_Problem_
What number of lines in the entries hold the string "change"? Answer with it alone.

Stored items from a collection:
BEGIN

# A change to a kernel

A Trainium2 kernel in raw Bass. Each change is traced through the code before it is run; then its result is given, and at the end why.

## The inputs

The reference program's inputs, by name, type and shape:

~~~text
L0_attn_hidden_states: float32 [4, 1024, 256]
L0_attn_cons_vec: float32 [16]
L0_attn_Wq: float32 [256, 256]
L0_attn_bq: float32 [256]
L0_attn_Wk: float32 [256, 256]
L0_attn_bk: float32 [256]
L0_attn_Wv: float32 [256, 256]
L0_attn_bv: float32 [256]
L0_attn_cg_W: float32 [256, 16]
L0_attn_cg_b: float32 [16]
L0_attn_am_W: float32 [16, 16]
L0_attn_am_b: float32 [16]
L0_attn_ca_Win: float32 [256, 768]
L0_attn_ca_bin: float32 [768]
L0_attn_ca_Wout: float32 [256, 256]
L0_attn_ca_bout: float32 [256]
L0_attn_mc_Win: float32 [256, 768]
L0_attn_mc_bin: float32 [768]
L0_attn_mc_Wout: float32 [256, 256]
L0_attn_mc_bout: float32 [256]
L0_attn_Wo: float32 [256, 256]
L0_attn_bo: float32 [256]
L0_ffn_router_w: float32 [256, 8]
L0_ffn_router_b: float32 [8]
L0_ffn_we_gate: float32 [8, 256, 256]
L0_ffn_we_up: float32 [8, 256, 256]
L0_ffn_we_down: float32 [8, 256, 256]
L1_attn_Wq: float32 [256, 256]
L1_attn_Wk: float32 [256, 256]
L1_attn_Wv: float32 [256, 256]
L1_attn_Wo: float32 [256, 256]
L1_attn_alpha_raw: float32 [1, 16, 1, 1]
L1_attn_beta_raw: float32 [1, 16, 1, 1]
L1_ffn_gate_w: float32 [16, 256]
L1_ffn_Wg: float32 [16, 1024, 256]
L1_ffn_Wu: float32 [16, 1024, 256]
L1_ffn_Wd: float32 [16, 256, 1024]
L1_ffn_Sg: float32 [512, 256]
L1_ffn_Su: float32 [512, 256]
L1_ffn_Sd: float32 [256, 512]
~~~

END
BEGIN

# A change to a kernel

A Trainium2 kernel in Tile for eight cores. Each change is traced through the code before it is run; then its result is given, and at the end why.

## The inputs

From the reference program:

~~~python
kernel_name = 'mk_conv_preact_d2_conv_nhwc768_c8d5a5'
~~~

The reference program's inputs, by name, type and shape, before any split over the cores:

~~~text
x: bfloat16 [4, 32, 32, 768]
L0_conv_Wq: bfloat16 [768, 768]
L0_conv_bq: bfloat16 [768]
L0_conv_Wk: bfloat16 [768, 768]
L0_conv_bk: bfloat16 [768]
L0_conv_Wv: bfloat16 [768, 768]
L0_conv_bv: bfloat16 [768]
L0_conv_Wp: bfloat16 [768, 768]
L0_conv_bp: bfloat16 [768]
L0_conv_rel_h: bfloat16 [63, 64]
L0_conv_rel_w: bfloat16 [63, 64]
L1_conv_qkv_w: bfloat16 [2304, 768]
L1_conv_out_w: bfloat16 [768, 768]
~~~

END

_Solution_
4